Raw data

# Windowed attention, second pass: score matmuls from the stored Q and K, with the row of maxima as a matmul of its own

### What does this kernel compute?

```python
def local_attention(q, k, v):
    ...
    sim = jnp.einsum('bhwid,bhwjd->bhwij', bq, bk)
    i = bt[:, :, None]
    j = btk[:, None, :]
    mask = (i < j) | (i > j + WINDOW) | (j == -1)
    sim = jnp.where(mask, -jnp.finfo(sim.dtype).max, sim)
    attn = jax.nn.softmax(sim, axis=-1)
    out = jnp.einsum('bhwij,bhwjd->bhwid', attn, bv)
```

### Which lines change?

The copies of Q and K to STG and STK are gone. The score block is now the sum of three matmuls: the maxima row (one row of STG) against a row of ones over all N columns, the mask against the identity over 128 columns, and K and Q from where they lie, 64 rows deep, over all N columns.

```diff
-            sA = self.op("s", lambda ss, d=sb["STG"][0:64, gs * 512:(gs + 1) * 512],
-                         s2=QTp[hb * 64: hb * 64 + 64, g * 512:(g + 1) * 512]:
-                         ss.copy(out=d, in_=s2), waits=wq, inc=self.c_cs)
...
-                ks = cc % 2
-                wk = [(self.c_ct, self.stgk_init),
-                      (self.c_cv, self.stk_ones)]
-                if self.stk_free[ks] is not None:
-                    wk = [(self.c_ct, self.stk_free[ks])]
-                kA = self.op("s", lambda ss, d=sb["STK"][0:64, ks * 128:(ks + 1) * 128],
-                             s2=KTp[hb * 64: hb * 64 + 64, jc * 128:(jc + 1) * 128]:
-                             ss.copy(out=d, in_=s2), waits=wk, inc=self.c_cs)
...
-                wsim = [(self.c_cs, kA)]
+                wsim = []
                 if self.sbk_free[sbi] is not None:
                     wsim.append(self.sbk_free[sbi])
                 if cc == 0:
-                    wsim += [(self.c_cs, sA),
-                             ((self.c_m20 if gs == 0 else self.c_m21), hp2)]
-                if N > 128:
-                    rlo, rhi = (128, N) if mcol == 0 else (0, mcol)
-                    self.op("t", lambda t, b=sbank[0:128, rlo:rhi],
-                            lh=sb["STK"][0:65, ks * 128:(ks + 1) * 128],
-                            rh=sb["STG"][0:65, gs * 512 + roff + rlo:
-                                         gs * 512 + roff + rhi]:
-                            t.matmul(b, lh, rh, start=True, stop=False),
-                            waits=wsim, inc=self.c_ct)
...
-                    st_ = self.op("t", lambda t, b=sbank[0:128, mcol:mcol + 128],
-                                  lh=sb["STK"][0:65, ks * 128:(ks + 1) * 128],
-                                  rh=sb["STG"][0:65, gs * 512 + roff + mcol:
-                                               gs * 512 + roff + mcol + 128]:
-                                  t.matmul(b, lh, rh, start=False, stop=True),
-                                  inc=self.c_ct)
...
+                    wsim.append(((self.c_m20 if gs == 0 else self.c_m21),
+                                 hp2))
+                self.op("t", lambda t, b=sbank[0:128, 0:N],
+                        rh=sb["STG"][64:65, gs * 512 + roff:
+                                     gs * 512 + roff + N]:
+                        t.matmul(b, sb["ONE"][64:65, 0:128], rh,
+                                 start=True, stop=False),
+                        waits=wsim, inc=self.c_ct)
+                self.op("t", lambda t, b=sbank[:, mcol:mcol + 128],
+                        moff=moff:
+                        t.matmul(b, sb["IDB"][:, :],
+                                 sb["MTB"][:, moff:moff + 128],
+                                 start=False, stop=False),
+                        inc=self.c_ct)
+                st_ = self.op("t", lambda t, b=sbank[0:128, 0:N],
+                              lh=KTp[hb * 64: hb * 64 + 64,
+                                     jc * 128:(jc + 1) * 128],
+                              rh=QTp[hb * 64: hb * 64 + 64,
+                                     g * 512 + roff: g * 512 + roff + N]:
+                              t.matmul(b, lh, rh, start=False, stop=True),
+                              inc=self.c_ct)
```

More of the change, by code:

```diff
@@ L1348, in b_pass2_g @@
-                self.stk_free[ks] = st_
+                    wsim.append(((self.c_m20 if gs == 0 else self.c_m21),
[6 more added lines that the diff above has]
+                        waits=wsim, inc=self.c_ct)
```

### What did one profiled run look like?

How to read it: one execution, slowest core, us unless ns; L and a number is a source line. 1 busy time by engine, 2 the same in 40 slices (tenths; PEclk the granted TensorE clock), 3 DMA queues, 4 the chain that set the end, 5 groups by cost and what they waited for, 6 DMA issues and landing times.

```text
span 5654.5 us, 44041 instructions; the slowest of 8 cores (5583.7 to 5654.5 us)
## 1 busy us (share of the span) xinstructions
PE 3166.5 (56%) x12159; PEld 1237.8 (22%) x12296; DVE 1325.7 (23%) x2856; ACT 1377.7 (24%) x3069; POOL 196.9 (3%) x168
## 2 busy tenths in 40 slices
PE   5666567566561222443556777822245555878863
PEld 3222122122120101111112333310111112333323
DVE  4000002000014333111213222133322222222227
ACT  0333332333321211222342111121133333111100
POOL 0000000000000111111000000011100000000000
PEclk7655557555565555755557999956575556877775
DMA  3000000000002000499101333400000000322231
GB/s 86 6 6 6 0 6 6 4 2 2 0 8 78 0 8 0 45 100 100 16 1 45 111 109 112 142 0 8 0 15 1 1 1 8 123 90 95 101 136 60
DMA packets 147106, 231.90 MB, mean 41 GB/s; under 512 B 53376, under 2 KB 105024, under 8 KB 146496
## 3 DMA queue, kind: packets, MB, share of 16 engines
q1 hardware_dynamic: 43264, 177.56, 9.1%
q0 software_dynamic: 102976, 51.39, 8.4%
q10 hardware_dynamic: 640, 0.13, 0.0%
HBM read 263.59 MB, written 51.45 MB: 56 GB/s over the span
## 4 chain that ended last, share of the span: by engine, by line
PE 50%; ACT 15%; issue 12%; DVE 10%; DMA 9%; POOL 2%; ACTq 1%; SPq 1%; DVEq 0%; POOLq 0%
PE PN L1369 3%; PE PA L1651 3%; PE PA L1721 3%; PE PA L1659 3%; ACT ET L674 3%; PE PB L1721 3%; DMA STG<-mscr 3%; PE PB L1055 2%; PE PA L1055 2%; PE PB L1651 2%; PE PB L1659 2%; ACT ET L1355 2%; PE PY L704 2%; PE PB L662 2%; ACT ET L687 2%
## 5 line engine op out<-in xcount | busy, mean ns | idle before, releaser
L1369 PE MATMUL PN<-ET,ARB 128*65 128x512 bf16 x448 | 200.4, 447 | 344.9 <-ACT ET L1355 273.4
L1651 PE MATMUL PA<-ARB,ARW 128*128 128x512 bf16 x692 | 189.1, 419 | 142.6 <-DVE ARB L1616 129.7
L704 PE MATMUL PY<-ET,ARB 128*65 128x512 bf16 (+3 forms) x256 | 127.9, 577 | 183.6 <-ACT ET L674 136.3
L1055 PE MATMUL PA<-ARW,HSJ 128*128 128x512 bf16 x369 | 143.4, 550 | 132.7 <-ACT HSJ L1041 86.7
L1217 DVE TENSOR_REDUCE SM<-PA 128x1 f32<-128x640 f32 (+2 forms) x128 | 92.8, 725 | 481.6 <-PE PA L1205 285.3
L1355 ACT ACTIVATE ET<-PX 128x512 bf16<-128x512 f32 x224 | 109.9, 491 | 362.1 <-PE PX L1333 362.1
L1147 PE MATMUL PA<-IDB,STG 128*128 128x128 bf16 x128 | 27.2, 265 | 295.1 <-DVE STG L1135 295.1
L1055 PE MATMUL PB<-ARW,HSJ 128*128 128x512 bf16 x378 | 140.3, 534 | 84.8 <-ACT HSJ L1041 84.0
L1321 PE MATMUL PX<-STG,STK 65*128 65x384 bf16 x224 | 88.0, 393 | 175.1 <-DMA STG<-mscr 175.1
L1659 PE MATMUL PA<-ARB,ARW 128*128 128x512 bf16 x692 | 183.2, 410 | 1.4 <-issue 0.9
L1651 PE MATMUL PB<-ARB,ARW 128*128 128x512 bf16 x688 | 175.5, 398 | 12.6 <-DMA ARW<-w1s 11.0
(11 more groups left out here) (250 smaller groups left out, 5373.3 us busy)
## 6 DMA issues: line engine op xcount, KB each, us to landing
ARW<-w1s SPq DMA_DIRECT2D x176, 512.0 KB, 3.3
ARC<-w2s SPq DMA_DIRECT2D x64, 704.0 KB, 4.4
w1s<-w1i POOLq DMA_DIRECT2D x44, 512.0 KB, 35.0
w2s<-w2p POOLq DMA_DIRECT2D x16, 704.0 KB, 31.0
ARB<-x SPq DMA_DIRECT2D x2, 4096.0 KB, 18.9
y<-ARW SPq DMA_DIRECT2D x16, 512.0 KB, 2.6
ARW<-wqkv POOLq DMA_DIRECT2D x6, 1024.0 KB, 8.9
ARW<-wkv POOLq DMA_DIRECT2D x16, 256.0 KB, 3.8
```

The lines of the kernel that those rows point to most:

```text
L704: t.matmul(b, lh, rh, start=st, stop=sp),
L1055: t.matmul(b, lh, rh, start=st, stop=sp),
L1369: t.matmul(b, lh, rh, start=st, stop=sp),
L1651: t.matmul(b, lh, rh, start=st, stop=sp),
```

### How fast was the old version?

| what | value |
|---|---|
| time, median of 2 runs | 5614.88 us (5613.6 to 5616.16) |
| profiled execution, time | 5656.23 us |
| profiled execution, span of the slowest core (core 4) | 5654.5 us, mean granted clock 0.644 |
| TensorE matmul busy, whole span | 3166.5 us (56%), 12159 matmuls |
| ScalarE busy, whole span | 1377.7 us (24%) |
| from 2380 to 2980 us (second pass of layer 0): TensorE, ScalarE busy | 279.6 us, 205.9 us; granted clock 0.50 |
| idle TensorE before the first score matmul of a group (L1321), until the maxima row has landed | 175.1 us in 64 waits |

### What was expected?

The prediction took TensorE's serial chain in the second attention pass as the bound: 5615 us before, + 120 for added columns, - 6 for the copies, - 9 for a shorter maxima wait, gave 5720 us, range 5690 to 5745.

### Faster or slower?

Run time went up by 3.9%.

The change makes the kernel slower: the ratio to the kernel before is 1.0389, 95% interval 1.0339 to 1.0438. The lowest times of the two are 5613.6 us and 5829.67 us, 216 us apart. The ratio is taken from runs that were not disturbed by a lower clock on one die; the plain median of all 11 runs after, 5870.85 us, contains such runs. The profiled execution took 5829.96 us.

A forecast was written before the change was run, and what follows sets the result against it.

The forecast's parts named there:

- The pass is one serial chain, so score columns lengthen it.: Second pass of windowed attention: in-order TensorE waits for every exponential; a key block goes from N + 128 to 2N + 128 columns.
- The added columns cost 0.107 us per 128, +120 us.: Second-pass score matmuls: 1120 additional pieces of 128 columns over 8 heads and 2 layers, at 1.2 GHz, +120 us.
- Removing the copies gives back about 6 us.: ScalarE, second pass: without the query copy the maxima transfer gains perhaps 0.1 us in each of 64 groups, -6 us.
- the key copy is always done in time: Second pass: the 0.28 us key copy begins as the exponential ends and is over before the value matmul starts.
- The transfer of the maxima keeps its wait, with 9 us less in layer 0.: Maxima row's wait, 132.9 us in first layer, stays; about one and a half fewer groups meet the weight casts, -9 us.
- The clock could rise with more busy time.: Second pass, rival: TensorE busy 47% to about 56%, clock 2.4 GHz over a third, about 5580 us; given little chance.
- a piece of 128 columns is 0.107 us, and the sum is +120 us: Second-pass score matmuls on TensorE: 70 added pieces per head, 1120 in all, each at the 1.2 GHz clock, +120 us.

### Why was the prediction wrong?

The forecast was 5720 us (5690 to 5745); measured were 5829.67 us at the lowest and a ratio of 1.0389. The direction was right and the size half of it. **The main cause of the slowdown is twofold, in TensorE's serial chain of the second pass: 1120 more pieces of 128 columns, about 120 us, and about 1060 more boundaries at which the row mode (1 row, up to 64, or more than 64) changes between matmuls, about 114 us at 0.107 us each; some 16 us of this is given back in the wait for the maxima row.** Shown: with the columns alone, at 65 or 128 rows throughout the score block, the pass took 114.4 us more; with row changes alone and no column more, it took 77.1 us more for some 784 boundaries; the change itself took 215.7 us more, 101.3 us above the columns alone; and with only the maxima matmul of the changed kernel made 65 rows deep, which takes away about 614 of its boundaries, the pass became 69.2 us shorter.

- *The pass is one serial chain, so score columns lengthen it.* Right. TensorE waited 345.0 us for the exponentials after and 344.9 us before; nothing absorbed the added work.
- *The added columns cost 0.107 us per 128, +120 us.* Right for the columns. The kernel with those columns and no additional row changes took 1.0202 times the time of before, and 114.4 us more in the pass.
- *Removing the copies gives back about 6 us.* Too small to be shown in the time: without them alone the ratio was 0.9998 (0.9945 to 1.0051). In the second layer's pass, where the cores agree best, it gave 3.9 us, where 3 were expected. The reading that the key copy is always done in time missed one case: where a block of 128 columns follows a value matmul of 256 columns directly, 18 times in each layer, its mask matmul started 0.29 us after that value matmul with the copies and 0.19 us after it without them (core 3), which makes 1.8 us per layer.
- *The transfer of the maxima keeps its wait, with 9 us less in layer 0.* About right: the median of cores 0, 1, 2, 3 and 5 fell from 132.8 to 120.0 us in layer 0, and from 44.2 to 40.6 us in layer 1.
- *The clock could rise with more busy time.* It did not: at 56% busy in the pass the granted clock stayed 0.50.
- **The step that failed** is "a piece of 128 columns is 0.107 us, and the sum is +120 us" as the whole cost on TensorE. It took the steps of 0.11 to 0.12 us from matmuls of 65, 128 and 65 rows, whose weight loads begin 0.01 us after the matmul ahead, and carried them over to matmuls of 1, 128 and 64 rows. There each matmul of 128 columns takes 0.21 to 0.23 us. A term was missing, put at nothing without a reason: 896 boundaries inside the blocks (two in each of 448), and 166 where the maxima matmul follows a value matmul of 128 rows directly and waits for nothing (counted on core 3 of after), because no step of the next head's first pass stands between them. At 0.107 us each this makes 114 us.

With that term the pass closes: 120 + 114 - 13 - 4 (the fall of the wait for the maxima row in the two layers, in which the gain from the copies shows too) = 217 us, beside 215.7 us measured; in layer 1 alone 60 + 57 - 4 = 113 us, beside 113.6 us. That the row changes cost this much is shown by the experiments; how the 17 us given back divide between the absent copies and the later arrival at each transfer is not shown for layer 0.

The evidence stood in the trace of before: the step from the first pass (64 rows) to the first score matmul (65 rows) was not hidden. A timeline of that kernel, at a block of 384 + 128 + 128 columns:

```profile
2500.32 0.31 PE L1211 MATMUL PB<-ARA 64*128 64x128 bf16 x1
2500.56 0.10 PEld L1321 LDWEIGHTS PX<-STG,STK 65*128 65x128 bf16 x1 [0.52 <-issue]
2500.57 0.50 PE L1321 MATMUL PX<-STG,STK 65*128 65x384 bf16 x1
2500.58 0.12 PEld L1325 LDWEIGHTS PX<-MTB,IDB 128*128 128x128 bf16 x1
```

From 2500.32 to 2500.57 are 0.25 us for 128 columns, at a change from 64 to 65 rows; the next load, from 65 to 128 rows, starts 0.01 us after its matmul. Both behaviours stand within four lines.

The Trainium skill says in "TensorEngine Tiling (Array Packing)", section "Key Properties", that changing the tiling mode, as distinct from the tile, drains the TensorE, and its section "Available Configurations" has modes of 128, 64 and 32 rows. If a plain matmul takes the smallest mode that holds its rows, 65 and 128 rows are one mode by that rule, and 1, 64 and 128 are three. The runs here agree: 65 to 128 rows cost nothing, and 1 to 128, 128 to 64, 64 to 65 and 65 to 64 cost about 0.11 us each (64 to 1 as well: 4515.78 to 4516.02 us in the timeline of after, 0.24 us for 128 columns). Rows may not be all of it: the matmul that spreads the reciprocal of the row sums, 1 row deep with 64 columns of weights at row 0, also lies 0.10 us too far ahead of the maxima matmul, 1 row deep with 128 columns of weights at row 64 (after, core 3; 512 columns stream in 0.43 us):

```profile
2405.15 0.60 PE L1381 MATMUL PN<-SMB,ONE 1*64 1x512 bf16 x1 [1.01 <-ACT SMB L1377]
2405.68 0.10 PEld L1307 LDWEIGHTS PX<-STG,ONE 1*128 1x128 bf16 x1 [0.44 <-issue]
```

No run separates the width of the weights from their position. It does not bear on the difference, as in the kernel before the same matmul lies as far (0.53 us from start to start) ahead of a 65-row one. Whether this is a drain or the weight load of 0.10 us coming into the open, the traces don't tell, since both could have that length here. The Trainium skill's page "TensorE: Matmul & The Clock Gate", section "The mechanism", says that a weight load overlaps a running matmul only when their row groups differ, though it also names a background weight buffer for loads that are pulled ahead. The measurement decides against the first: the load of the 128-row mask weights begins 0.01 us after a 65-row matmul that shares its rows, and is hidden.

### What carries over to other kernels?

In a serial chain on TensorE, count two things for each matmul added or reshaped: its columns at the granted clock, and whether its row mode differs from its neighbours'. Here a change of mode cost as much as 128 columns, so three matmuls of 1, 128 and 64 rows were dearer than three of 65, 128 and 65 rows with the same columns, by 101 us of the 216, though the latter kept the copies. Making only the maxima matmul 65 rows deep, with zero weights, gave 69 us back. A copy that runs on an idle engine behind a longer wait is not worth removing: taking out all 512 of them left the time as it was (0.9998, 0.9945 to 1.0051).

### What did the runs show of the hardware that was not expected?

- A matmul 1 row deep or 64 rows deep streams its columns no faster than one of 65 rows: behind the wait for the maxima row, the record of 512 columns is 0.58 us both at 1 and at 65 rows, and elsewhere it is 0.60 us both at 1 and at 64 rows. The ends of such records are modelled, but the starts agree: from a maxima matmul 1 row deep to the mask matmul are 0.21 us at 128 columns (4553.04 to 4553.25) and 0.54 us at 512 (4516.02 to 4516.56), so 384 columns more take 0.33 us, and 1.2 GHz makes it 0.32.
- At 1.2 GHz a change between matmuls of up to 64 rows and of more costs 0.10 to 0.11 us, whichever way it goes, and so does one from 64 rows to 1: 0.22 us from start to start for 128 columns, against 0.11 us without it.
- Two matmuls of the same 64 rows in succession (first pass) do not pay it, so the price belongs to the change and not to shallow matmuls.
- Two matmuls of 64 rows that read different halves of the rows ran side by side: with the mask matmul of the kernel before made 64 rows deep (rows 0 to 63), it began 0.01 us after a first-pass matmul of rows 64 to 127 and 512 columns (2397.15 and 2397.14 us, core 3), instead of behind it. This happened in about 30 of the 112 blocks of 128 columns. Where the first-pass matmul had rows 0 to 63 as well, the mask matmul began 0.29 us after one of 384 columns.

Problem to solve
From the first line of the listing above to the line with "### Which lines change?", please transcribe each line exactly, both ends included, and nothing beyond that.

Output of the task
# Windowed attention, second pass: score matmuls from the stored Q and K, with the row of maxima as a matmul of its own

### What does this kernel compute?

```python
def local_attention(q, k, v):
    ...
    sim = jnp.einsum('bhwid,bhwjd->bhwij', bq, bk)
    i = bt[:, :, None]
    j = btk[:, None, :]
    mask = (i < j) | (i > j + WINDOW) | (j == -1)
    sim = jnp.where(mask, -jnp.finfo(sim.dtype).max, sim)
    attn = jax.nn.softmax(sim, axis=-1)
    out = jnp.einsum('bhwij,bhwjd->bhwid', attn, bv)
```

### Which lines change?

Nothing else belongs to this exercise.